No por nada nos dio San Pablo la maravillosa imagen del matrimonio, diciendo en la segunda Epístola a los corintios: "Os he desposado con un Esposo único, para presentaros a Cristo como una virgen pura". Se trata de un matrimonio de amor entre Dios y nosotros. No hay obligación ni amenazas, no hay nada que temer sino el no amarlo bastante. Porque Él nos amará siempre, nos amará eternamente, hagamos lo que hagamos. Pero nosotros podemos herirlo, podemos crucificarlo ya que está totalmente entregado a nuestro amor.
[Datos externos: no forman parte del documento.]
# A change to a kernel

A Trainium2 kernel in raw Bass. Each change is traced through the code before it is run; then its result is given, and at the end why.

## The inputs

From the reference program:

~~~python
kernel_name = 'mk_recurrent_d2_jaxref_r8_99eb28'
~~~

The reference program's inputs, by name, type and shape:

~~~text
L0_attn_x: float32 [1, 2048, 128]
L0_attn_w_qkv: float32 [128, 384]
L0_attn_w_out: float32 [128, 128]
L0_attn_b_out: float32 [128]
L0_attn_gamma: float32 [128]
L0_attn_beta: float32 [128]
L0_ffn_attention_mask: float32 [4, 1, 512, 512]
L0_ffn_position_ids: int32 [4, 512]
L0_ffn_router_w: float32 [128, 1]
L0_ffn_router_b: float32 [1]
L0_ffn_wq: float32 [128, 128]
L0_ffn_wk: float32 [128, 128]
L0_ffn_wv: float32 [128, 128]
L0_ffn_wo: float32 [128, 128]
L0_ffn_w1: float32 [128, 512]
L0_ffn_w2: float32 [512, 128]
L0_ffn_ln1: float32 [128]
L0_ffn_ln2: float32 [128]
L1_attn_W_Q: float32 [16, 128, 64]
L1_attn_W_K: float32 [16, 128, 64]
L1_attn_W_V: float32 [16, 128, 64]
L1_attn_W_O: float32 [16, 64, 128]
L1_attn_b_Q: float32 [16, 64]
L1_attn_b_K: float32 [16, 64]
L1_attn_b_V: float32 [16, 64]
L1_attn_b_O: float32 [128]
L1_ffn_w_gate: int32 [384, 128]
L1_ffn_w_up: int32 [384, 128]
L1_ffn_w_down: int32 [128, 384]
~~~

Y eso es finalmente el "Bien": cuidar en nosotros la Presencia Divina de que estamos encargados. No traicionar esa Vida, no interceptar ese Rostro, ser la sonrisa de esa Bondad.

Es lo que vamos a pedir a Nuestro Señor, por intercesión del Apóstol San Pablo. Amarlo simplemente, amarlo alegremente, amarlo con una confianza inquebrantable, amarlo sin temor, amarlo sabiendo que cree en nosotros, que nos tiene confianza y sólo nos invita a la generosidad, tratando de no hacer ruido con nosotros mismos a fin de escuchar en silencio la Voz del Eterno Amor que es justamente el diálogo en que se construye nuestra intimidad, en que nos hacemos realmente hombres en el don de nosotros mismos, en que nos perdemos con San Pablo en Cristo Jesús.